残りの約10万円は、家具や日用品・洋服・書籍・交際費・その他に使われているようです。
ここで注目してほしいのは、居住費です。
17,000円では、住宅ローンは返せませんよね。
皆さんも、少なくとも5万~10万円ほどは、現在も支払っているのではないでしょうか。
そう考えると、住宅ローンを抱えて、老後に突入することの無謀さがわかりますね。
家庭の事情はいろいろですが、せめて住宅ローンだけは、65歳までに完済できるよう計画をたてることが必要ではないでしょうか。
一方、公的年金の平均支給額は、男性約18万円、女性約11万円。
専業主婦は、老齢基礎年金のみになるので、約5万円というデータがあります。
住宅ローンがなくても、収入制限どころか、年金だけではギリギリ、もしくは足りないという家庭が多くなると予想されます。

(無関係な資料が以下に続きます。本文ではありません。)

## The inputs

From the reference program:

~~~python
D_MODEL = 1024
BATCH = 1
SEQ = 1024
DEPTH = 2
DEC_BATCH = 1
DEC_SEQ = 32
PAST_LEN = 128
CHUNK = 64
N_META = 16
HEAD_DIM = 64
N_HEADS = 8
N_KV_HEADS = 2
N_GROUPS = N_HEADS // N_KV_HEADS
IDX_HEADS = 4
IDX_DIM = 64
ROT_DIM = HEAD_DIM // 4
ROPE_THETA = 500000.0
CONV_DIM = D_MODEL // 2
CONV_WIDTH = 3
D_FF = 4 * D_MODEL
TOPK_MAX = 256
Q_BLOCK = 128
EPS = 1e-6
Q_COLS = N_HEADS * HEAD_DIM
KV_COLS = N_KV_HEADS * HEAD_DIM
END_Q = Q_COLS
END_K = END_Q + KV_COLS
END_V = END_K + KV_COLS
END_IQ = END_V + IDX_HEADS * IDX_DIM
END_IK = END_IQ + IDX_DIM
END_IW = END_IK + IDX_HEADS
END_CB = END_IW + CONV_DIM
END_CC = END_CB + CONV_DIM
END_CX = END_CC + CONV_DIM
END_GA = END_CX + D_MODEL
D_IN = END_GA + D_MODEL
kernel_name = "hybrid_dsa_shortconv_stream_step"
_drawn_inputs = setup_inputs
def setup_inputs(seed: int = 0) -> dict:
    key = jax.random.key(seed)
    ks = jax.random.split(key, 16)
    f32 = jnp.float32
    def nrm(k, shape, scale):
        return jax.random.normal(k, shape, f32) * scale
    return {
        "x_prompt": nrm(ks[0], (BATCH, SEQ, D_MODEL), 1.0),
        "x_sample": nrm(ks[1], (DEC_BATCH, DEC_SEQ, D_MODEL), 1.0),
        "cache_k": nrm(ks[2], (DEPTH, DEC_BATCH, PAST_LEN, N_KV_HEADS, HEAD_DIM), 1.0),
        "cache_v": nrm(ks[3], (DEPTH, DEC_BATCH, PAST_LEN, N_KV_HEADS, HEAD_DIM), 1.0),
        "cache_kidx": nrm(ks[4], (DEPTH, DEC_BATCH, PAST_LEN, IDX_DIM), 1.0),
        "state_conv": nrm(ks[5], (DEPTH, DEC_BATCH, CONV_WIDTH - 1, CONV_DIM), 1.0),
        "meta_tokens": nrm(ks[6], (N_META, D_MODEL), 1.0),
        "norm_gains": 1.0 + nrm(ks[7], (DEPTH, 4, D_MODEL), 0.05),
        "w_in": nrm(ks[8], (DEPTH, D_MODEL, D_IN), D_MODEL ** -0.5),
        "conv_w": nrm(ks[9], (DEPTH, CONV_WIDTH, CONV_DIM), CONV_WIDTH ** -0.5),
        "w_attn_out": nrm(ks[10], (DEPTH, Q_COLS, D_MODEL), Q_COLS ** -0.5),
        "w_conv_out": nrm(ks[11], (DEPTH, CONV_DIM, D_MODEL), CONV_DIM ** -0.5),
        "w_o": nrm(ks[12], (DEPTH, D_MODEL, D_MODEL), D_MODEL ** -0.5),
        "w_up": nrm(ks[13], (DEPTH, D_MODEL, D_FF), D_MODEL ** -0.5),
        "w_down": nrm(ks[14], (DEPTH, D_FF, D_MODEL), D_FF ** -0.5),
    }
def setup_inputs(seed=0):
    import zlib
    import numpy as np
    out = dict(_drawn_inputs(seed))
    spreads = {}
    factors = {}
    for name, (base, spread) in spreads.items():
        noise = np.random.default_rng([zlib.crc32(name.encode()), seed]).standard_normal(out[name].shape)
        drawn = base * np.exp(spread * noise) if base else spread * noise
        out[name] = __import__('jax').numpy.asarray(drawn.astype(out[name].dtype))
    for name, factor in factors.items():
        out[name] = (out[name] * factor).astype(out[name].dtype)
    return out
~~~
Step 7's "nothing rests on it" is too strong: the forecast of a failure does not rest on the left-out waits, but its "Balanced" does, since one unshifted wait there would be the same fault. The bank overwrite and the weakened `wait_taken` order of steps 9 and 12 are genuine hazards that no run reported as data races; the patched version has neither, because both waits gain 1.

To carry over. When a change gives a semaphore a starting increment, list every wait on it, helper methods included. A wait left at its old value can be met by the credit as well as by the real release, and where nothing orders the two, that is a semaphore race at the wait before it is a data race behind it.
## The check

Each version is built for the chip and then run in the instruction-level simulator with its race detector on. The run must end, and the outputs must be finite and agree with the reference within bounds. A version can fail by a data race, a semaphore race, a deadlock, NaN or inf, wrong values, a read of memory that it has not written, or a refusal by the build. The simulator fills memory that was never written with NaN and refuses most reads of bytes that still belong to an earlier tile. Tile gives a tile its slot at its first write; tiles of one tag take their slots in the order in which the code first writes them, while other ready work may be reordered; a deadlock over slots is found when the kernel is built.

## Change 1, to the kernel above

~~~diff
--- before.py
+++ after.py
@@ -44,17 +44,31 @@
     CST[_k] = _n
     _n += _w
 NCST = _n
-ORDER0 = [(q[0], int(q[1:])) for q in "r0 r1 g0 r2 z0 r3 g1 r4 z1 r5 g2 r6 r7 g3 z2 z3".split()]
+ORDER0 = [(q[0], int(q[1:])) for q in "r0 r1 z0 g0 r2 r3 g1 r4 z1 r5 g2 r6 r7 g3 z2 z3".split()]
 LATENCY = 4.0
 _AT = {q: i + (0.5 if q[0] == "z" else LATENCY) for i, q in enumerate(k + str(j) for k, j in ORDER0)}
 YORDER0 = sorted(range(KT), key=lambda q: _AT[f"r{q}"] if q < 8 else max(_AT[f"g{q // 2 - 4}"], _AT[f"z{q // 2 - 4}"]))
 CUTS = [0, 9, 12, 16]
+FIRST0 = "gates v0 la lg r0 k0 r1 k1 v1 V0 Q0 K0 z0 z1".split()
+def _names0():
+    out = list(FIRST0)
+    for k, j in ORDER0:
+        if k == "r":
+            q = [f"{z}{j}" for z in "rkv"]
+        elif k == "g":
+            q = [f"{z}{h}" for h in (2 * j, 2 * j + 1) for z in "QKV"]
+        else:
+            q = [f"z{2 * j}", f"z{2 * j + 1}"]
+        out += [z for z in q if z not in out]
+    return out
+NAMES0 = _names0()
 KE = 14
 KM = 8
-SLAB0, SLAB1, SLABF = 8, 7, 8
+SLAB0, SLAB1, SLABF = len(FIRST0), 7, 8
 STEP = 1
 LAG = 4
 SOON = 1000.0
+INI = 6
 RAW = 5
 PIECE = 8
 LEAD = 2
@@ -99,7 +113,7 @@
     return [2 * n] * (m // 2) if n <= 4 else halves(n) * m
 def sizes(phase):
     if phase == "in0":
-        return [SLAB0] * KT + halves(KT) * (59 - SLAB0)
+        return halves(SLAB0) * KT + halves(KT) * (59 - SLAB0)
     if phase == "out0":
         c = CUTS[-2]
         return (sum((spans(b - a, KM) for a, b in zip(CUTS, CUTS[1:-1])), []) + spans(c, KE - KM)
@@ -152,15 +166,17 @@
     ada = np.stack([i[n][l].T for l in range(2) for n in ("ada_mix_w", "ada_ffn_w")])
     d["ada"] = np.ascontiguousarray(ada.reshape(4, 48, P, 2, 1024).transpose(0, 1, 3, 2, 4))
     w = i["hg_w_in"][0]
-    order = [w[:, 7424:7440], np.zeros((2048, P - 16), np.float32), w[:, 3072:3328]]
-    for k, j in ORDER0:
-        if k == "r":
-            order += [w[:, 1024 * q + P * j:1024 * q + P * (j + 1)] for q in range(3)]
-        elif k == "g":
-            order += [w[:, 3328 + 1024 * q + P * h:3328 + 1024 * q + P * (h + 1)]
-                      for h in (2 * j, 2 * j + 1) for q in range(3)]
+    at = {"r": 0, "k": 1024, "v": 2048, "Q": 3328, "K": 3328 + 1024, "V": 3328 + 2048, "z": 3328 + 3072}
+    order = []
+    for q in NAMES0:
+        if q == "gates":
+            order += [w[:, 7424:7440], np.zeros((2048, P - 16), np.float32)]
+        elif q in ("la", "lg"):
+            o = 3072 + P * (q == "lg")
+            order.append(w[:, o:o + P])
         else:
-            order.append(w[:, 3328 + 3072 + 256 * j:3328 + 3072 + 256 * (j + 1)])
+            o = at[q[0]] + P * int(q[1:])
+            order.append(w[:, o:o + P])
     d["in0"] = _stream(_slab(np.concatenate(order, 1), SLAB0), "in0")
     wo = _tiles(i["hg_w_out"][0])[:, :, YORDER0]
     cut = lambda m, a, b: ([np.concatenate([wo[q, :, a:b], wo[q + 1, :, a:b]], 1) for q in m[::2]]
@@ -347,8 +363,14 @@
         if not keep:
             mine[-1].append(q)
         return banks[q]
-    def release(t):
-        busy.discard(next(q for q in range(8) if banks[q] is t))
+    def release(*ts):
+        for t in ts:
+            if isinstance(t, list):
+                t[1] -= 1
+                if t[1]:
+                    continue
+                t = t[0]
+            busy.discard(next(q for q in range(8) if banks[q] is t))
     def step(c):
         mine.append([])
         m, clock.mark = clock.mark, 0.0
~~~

厳しい予想ばかりでしたが、65歳までにできることを考える必要性は、わかっていただけたかと思います。
早い段階での対策が一番の自衛手段になる
住宅ローンの完済だけでなく、貯蓄や個人年金や投資信託など、将来に向けて資産を増やす方法はいくつかあります。
例え収入制限があっても、働くという選択も、もちろんあります。
しかし、一番大切なのは現状を把握し、今から65歳まで、そして65歳からのプランを考えることです。
そして、早い段階でそれに向けて行動することではないかと思います。